- Born: 11 March 1960 (age 66) France
- Occupation: Magistrate
- Years active: 1984–present

= Laure Beccuau =

French magistrate (born 1960)

Laure Beccuau (born 11 March 1960) is a French magistrate, serving since 2021 as the 70th public prosecutor of Paris.

==Biography==
Laure Beccuau began her career as a judicial auditor (trainee magistrate) in January 1984. After two years of training at the French National School for the Judiciary, she was appointed substitute prosecutor of the Republic near the court of Rouen from 1 January 1986.

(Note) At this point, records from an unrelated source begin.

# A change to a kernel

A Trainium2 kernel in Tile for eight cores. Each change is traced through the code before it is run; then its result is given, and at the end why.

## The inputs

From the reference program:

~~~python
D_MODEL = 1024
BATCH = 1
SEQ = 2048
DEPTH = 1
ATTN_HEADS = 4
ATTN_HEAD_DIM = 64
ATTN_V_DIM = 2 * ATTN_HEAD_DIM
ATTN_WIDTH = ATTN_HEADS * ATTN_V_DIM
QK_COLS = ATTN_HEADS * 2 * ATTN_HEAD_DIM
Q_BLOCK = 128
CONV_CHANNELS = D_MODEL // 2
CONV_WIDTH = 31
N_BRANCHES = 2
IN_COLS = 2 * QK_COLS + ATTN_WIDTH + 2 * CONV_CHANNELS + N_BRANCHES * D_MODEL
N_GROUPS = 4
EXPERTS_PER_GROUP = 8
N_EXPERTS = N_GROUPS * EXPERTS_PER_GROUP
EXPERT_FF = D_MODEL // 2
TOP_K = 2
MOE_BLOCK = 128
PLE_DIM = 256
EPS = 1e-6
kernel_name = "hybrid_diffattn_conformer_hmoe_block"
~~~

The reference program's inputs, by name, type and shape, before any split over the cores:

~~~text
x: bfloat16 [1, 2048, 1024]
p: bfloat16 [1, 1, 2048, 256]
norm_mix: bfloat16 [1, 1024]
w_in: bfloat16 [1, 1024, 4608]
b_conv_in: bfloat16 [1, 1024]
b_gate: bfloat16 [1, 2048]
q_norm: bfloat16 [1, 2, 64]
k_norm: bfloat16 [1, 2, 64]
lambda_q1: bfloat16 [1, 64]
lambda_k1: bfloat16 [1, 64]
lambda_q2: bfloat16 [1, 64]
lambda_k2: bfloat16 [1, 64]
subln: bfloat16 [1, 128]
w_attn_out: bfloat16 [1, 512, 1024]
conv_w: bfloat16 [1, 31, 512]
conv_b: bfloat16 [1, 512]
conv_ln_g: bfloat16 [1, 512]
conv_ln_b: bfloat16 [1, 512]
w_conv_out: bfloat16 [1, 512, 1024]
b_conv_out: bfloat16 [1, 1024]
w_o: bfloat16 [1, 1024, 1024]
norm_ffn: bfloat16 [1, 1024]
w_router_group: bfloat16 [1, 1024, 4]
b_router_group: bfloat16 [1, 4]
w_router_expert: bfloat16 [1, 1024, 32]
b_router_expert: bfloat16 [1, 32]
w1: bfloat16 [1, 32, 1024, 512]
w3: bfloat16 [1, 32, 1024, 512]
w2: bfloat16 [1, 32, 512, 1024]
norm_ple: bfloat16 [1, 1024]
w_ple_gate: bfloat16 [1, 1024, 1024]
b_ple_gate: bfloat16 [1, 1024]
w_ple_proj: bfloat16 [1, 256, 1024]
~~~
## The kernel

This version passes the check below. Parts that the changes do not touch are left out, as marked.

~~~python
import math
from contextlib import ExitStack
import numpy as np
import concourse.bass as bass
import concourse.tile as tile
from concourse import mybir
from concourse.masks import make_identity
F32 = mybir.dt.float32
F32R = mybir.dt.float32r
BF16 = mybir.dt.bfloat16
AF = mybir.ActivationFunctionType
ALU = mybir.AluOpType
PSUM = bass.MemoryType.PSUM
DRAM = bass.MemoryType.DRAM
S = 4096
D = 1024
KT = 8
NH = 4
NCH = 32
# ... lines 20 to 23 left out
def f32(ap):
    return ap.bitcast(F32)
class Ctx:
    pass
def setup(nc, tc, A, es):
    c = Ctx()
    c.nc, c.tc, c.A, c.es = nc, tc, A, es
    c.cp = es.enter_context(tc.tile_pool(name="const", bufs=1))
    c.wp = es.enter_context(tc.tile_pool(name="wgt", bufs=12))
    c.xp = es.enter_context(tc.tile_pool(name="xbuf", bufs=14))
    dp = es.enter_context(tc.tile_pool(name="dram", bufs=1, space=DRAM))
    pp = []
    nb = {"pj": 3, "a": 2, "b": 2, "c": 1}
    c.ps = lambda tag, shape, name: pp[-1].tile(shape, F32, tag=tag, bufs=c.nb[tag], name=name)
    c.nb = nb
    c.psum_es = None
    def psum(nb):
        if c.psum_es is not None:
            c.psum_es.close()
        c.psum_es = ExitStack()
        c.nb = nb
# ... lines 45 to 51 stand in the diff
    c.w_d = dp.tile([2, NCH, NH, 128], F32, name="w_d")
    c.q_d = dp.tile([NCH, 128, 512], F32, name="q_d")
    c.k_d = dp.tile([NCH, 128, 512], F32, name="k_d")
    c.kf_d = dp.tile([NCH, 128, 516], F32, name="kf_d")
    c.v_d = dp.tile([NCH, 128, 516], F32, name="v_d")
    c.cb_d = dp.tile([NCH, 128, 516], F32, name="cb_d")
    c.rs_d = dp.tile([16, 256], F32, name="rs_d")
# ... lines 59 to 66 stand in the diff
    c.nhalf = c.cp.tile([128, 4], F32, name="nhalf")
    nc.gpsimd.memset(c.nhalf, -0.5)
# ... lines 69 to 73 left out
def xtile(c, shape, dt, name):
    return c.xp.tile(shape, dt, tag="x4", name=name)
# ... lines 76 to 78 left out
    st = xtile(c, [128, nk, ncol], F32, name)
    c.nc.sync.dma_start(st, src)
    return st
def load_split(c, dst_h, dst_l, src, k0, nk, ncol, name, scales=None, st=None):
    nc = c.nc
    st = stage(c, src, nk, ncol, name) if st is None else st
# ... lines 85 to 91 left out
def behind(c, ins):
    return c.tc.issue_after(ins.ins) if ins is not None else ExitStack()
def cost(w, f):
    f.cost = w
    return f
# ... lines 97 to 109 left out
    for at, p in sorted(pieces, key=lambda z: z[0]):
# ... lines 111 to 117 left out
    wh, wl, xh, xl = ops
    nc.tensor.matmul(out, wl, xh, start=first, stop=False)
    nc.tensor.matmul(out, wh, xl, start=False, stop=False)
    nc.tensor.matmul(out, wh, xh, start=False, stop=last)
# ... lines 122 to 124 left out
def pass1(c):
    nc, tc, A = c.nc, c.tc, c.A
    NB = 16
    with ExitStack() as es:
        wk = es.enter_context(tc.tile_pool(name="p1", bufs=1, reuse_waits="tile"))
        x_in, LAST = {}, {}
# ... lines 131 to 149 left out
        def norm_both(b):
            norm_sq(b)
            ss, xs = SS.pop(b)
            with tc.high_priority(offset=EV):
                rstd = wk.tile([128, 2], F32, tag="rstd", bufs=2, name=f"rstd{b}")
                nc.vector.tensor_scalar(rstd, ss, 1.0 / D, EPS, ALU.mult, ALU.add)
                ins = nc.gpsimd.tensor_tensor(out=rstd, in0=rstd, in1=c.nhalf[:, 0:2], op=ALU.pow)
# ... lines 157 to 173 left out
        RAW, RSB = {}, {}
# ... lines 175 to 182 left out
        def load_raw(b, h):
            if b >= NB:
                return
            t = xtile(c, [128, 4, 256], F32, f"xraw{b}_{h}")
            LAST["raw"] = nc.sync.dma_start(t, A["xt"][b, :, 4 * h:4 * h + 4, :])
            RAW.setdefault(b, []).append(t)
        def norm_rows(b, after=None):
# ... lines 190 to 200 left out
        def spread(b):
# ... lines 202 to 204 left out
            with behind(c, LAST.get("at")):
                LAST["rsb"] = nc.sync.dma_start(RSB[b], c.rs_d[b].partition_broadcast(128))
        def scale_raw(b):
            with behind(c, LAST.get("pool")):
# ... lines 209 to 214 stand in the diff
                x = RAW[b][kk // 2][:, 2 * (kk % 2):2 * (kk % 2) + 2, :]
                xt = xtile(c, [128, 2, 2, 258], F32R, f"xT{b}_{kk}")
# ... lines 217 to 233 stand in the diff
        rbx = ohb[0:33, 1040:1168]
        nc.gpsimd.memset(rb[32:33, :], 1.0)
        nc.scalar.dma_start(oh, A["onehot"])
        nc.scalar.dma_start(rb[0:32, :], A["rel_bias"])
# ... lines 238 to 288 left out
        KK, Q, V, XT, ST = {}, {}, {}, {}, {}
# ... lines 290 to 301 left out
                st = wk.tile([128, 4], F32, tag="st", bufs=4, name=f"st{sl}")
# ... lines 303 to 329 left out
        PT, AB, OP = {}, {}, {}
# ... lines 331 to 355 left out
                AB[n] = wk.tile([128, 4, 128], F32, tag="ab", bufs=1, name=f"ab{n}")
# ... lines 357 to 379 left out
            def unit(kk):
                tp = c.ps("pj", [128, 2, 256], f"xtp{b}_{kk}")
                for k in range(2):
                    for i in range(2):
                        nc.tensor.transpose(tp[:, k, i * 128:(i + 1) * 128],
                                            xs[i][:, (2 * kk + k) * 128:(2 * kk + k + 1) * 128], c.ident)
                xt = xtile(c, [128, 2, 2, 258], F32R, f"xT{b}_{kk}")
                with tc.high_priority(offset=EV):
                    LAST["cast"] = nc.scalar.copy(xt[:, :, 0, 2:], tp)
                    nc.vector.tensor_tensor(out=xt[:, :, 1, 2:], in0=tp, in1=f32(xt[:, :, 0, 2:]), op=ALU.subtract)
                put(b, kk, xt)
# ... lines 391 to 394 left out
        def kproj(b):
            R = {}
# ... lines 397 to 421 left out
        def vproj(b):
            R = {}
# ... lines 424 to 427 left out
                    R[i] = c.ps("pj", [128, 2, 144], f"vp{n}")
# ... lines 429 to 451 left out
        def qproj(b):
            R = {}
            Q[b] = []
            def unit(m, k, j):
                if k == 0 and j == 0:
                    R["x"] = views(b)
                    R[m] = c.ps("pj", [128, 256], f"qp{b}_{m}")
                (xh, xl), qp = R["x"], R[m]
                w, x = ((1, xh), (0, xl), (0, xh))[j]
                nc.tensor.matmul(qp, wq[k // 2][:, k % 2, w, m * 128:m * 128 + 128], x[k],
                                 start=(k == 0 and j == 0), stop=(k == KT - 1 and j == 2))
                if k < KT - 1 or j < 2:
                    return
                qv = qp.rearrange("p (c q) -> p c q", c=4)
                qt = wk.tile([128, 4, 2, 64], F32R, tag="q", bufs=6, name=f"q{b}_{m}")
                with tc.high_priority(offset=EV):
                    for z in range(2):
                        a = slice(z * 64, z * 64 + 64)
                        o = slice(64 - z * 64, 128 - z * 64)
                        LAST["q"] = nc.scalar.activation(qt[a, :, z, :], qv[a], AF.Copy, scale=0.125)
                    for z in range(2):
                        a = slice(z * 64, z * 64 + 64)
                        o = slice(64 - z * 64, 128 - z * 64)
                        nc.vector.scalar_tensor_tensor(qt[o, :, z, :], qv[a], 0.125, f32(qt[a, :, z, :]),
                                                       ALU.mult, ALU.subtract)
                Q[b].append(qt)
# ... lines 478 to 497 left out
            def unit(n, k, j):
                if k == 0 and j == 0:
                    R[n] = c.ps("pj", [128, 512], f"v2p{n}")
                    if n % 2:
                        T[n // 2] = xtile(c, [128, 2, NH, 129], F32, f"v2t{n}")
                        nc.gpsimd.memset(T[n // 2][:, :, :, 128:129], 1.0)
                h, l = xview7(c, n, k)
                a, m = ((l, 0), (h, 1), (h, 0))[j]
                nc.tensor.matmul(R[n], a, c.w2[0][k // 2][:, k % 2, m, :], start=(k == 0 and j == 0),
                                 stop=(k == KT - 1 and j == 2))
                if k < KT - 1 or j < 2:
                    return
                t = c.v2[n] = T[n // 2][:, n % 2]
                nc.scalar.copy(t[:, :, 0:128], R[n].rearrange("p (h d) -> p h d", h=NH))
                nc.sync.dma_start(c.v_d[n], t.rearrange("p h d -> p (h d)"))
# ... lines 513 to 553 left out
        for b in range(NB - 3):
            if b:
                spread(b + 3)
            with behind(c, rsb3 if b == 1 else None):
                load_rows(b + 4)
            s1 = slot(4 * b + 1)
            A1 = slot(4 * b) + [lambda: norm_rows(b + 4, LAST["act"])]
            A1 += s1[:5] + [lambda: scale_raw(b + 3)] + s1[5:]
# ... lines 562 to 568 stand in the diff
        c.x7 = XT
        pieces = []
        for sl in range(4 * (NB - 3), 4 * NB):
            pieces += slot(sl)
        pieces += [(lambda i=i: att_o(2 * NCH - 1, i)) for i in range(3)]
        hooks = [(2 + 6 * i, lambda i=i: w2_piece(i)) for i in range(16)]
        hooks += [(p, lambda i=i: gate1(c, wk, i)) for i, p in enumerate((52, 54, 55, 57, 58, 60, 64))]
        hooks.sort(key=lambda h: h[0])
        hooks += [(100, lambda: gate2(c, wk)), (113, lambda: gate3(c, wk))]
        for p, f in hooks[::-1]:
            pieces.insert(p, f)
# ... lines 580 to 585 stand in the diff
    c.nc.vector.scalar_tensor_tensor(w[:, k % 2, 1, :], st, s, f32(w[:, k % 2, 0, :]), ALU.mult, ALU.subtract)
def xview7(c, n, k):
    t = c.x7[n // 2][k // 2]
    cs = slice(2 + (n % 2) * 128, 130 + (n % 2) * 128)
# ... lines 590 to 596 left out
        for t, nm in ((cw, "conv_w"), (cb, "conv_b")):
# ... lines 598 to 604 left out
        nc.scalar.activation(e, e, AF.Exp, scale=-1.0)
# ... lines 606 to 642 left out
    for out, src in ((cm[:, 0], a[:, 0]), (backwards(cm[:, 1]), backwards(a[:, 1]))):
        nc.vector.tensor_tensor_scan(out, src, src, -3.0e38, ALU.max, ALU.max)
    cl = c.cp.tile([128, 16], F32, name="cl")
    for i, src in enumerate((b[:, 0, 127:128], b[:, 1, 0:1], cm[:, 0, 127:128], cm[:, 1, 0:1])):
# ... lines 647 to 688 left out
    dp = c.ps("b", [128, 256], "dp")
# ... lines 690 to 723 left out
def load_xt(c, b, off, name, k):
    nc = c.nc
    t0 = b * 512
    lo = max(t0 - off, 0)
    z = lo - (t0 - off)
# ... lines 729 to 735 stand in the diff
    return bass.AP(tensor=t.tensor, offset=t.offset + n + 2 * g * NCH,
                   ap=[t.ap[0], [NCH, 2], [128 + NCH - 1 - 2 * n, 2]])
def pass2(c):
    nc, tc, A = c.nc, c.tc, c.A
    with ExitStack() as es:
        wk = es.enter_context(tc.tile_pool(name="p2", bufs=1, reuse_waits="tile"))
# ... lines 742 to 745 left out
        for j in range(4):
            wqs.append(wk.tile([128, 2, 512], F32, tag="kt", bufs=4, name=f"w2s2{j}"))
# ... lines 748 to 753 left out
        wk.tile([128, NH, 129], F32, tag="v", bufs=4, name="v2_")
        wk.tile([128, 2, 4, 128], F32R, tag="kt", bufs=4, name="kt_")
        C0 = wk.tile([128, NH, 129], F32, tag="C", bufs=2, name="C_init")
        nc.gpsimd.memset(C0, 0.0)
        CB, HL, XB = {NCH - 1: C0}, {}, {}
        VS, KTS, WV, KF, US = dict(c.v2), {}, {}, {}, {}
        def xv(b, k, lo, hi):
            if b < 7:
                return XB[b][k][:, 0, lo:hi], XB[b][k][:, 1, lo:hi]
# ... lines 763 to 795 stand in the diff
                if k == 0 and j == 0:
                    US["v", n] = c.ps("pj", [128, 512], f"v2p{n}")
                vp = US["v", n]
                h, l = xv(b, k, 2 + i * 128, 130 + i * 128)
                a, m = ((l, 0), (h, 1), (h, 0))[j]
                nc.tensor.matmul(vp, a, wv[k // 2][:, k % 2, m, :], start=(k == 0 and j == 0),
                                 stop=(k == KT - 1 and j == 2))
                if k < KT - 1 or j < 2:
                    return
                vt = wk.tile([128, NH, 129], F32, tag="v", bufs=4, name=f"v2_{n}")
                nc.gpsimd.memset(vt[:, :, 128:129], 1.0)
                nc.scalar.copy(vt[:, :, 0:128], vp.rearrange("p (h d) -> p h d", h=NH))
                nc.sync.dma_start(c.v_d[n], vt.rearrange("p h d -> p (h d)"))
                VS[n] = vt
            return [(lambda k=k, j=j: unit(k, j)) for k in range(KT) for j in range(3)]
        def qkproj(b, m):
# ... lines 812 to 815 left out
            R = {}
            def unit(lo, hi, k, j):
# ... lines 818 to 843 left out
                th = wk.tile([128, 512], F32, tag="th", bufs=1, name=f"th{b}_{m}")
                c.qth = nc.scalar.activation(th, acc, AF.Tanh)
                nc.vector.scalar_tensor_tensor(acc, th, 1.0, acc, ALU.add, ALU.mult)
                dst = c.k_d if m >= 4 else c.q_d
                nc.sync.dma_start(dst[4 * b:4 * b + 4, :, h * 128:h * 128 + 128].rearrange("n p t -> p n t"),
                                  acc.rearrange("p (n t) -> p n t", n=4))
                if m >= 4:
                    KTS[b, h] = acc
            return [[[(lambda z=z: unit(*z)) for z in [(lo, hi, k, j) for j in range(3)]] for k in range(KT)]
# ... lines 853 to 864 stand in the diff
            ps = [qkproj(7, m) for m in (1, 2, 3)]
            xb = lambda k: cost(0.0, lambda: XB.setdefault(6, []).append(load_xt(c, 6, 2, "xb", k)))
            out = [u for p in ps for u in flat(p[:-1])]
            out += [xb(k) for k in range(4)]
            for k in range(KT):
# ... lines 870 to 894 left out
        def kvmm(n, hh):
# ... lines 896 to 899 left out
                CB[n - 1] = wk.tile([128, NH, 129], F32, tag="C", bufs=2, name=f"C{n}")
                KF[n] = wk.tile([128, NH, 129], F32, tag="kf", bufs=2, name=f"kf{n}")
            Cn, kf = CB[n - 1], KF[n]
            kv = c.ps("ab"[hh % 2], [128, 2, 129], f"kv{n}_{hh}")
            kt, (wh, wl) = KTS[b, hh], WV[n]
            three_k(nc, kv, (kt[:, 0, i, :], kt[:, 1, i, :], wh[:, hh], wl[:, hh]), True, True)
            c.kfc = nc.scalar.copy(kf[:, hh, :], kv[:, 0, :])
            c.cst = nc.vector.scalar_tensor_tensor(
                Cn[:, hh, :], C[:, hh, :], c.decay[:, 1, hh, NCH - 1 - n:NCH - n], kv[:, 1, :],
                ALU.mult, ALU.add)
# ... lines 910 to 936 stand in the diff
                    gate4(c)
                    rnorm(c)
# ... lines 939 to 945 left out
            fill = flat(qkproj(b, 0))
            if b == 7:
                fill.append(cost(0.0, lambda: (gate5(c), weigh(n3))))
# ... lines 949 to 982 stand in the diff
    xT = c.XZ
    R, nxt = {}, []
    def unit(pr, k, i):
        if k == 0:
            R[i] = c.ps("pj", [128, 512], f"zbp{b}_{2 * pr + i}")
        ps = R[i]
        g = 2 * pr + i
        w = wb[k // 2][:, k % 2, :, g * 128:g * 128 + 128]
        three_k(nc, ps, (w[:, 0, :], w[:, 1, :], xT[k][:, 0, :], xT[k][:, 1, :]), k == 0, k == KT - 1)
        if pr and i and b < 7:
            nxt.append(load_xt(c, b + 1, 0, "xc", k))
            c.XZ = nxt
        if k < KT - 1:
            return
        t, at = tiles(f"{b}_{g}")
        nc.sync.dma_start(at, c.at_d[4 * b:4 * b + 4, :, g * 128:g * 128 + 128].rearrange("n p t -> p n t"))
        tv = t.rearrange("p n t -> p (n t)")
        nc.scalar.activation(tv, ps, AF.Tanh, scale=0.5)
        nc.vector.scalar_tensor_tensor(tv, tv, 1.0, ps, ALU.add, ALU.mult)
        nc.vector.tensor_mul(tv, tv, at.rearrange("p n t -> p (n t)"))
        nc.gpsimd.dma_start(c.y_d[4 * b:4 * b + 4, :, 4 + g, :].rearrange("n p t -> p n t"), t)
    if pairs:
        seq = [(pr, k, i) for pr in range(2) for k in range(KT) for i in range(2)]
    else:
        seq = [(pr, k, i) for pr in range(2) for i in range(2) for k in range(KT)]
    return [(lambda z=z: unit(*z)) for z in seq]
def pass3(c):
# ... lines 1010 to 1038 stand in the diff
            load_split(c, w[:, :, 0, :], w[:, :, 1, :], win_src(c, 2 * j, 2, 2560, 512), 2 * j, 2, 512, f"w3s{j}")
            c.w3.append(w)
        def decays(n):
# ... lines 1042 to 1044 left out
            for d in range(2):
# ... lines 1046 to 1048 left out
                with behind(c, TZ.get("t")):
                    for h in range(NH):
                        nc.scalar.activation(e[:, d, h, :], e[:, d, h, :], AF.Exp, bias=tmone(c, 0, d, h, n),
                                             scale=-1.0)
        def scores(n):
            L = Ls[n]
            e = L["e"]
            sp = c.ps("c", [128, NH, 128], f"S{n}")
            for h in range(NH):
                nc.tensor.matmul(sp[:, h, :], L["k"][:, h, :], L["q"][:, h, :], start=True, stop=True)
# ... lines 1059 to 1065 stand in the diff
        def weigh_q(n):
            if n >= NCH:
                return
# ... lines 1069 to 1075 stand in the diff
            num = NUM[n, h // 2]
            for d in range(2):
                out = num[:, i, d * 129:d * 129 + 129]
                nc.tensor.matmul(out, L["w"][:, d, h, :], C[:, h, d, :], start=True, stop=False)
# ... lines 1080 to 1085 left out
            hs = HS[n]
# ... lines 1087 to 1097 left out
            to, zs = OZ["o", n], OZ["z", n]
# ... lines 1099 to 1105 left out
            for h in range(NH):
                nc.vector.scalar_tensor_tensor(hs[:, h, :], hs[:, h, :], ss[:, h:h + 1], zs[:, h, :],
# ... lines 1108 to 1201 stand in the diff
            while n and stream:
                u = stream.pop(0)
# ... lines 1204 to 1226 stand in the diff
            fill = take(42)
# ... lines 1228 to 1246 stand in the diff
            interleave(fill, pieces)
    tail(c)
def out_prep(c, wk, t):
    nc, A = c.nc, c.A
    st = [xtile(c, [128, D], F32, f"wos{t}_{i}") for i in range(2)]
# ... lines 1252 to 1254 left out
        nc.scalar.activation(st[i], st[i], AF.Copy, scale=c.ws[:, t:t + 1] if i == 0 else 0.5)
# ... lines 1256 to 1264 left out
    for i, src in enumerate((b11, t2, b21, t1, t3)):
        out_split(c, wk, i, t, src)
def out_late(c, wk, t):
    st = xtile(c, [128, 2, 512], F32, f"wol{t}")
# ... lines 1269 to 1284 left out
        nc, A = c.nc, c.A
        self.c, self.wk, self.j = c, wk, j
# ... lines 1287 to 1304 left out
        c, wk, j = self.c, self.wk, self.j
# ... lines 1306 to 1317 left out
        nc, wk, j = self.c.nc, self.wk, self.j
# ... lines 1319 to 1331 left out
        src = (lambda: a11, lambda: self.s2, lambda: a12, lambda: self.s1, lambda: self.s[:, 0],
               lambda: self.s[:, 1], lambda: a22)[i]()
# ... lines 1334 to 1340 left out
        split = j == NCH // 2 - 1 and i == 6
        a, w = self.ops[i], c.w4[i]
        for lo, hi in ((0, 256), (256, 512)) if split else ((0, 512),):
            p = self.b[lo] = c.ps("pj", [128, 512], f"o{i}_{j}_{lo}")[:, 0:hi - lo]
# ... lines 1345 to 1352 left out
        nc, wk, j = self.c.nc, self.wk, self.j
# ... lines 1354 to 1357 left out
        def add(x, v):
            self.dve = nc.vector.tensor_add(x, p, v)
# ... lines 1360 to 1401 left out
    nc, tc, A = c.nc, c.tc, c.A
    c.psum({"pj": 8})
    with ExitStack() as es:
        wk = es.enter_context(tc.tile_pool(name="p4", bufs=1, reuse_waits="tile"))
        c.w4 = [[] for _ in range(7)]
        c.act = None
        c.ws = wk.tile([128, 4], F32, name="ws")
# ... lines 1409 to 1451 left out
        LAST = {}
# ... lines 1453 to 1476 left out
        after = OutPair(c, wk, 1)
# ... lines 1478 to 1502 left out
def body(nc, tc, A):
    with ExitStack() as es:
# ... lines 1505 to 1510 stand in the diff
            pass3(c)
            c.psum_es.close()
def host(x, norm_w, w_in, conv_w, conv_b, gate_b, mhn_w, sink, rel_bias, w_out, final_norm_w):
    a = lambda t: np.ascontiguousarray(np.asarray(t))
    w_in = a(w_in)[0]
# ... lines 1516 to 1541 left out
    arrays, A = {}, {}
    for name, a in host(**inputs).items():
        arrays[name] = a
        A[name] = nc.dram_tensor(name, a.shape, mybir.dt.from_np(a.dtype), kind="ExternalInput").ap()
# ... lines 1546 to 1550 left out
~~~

She was appointed first substitute prosecutor of the Republic in Chalon-sur-Saône in June 1993. She was appointed deputy prosecutor of the Republic in Lille in November 1998, then deputy prosecutor of the Republic in Versailles from 1 September 2002. She was appointed, out of hierarchy, deputy prosecutor of the Republic in Bobigny in August 2010. She was appointed prosecutor of the Republic near the court of Nîmes from 1 January 2013. She was appointed prosecutor of the Republic near the court of Créteil from 1 December 2016.

Succeeding Rémy Heitz, she was appointed prosecutor of the Republic near the Paris Judicial Court from 20 September 2021. She becomes the first woman to head the Paris public prosecutor's office.